* Source records:
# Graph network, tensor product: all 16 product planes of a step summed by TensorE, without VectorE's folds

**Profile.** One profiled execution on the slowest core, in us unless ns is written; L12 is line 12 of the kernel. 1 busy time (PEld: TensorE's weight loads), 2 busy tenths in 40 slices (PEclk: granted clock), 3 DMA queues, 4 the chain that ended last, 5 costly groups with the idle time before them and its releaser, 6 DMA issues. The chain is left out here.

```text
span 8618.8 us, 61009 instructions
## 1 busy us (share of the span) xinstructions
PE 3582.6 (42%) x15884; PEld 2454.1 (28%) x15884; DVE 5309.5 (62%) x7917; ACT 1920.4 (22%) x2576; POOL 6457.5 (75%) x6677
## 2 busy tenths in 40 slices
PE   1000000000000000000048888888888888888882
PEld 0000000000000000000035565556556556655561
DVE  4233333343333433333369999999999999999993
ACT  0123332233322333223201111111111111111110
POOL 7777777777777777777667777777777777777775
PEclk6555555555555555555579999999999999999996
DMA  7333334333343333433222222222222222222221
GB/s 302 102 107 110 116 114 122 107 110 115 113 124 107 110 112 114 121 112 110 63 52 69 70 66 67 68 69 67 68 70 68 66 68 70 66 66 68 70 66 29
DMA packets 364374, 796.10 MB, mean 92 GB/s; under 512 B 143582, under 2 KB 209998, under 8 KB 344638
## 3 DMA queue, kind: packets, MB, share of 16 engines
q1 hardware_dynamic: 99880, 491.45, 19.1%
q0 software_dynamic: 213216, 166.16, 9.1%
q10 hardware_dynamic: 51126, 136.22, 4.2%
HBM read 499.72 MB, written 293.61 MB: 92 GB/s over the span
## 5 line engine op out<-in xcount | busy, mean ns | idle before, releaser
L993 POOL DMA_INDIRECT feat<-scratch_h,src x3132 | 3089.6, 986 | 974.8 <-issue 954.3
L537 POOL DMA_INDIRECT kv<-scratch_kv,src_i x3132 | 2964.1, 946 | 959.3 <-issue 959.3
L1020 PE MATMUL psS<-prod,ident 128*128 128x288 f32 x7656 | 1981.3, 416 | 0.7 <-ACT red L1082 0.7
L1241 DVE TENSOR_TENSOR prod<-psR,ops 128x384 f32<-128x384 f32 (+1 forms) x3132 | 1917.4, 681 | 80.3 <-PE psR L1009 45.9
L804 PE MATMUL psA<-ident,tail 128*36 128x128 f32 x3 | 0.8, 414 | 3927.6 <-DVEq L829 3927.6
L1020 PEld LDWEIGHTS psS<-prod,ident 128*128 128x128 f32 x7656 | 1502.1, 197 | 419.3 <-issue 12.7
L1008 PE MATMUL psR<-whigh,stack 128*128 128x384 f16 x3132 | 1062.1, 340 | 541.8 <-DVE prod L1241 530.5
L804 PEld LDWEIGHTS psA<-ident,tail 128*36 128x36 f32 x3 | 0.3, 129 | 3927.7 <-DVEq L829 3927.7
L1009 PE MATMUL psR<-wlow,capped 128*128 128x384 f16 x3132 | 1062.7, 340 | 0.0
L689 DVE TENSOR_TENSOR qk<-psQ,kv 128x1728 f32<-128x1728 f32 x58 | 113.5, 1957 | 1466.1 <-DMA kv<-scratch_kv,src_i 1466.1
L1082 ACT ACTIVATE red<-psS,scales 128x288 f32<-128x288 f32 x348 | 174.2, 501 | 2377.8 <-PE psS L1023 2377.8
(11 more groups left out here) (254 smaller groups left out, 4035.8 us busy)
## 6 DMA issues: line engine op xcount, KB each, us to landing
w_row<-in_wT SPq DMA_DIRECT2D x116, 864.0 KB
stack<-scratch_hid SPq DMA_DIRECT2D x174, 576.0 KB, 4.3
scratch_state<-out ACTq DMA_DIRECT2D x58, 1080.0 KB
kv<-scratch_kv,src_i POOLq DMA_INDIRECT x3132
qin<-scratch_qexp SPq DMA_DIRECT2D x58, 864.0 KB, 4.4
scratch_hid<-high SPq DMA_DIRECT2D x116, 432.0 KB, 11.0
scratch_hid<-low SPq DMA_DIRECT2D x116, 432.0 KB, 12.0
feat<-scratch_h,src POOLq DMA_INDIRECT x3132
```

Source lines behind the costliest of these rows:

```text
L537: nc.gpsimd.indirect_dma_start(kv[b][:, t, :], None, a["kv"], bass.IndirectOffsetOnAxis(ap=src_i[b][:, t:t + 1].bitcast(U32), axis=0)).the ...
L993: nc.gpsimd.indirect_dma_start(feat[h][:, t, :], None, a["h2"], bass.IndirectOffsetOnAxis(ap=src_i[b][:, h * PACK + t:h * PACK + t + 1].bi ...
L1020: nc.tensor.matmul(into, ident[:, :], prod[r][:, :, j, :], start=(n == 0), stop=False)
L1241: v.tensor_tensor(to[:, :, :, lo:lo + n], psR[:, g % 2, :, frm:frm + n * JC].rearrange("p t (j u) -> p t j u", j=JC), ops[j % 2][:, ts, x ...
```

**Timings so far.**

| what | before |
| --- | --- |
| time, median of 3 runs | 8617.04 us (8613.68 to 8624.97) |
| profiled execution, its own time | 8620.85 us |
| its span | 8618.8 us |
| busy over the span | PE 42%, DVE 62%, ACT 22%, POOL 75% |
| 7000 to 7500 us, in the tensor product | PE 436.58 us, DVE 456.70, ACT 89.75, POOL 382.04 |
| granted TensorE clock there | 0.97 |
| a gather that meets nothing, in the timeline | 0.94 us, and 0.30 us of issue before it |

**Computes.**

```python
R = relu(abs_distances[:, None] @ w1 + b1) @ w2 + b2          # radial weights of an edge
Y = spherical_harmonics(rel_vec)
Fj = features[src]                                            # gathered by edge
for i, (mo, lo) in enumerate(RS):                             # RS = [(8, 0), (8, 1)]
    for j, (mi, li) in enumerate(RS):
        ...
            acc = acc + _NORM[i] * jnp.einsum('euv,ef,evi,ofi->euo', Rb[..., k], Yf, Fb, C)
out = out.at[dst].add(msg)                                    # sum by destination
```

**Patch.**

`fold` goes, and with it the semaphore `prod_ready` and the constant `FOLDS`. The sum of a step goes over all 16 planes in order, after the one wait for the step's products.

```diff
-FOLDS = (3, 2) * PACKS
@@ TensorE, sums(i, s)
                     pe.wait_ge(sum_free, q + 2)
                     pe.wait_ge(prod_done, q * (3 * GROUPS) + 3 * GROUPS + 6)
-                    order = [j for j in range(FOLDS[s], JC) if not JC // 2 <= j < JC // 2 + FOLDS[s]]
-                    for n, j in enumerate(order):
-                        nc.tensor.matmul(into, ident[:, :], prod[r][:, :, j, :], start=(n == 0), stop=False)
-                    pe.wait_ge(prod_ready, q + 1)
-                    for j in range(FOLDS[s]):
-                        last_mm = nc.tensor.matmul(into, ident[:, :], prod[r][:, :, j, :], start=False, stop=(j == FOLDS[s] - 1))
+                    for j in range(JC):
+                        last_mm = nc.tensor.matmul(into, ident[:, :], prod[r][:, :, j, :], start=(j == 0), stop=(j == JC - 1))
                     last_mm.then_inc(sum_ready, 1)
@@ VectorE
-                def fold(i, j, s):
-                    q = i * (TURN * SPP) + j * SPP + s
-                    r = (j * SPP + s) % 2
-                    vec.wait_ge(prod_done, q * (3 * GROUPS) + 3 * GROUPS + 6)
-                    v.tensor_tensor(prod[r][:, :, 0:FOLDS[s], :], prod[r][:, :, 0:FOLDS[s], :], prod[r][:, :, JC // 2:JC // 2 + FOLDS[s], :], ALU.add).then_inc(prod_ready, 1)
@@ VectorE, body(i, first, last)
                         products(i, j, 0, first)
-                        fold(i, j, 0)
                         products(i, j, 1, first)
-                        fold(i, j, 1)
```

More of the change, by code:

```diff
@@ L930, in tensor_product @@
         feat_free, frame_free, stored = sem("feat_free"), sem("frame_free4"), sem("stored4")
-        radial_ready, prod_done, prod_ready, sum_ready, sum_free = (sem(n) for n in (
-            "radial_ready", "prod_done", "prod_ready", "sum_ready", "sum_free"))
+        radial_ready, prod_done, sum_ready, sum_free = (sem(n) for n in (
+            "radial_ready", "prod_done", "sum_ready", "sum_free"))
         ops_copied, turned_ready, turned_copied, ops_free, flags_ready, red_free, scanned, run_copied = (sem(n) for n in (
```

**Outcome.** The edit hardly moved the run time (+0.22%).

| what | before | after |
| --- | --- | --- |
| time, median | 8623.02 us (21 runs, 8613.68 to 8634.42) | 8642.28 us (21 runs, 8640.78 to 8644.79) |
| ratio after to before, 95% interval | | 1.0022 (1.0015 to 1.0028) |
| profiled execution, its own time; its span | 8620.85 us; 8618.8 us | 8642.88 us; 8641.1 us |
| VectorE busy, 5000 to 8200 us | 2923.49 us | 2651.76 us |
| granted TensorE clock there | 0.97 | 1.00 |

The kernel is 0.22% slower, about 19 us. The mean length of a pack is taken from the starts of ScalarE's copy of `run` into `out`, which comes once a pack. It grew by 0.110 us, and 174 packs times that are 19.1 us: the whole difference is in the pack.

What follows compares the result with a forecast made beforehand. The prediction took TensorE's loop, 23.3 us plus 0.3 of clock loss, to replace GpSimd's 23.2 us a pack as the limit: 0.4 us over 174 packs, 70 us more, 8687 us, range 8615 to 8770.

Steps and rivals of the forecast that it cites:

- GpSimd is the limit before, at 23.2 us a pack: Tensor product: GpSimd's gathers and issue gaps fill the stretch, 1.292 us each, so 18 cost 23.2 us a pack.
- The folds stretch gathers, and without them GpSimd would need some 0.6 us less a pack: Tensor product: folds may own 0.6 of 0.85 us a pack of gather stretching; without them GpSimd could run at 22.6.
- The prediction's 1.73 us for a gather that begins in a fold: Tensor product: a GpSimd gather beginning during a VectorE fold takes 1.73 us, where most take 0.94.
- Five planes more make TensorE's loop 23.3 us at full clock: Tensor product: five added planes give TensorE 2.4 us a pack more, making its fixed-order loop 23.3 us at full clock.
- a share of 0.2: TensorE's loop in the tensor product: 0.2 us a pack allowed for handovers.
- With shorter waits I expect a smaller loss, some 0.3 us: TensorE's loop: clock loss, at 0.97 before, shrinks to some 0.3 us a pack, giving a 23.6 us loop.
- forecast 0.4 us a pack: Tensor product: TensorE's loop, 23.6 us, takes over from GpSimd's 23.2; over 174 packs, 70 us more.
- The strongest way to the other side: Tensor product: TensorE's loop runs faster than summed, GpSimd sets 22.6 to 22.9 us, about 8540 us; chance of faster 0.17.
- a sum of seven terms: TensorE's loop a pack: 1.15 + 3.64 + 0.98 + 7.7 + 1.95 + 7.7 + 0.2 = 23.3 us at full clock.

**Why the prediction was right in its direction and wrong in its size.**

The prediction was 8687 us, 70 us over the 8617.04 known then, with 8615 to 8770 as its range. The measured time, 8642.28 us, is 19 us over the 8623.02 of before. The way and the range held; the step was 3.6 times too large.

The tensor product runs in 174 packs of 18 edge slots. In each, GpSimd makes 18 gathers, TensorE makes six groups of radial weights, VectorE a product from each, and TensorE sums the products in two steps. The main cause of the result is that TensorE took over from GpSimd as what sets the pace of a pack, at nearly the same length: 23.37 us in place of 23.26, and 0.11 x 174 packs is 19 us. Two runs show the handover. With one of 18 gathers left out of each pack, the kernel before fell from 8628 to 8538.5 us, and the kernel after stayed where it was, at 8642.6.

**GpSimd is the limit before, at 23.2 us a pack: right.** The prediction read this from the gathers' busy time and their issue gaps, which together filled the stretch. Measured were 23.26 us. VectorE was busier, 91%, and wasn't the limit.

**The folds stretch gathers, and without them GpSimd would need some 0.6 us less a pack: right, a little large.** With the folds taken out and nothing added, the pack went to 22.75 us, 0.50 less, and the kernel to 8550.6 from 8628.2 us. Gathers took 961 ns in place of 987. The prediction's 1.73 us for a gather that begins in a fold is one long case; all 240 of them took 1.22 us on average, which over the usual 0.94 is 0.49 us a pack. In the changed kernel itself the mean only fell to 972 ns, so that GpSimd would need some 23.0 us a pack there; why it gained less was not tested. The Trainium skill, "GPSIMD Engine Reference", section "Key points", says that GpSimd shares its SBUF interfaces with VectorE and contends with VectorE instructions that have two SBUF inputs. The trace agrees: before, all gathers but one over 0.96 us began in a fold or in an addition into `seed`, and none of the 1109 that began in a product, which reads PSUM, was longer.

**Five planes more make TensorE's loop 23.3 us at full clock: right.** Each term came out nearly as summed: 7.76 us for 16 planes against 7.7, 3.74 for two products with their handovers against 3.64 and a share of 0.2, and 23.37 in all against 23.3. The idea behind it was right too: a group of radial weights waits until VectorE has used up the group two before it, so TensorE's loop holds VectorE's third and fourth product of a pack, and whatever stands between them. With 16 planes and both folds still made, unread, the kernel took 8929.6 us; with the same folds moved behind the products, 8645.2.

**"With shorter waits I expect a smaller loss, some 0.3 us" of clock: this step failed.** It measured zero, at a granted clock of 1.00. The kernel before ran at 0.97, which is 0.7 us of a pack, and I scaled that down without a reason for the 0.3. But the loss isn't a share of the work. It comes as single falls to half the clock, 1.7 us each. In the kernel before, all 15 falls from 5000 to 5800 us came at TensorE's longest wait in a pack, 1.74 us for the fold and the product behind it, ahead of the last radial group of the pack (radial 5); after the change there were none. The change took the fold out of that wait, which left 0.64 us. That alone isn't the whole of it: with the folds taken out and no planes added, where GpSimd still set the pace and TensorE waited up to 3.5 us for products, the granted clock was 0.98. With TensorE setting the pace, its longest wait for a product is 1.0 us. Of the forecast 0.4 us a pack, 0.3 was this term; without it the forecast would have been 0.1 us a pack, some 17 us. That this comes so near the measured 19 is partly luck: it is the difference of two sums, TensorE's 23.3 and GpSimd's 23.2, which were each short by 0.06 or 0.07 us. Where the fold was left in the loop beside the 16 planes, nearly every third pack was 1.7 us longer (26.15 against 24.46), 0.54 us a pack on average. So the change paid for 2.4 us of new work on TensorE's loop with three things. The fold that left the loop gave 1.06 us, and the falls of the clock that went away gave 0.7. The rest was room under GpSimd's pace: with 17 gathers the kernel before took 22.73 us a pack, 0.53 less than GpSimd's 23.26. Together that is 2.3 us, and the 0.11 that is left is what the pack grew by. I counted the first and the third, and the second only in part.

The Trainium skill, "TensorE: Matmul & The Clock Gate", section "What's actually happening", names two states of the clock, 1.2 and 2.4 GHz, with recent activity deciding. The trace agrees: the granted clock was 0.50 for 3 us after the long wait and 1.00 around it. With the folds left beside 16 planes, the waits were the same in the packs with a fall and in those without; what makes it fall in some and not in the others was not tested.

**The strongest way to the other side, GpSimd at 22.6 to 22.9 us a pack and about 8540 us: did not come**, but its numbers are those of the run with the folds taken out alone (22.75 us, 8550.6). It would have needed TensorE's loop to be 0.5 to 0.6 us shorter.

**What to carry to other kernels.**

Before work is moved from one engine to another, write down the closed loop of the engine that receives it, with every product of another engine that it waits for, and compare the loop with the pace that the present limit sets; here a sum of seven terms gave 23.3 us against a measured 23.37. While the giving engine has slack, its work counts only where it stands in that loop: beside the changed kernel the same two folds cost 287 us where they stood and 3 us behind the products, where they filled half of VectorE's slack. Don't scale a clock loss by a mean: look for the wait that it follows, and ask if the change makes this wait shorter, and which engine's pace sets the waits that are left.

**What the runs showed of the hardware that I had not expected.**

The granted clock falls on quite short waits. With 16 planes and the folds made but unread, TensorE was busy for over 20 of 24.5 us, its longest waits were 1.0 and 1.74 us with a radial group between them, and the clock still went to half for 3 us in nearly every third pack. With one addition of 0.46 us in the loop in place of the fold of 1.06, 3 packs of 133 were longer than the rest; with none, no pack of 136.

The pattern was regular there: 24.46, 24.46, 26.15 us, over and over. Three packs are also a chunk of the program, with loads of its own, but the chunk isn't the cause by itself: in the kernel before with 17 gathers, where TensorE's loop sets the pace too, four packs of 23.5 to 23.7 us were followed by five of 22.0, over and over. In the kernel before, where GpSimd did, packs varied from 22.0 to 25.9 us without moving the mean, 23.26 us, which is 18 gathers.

* EXERCISE DETAILS: In the entries above, how many lines include the word "length"? Give only that number.

* SOLUTION TO THIS PROBLEM: 2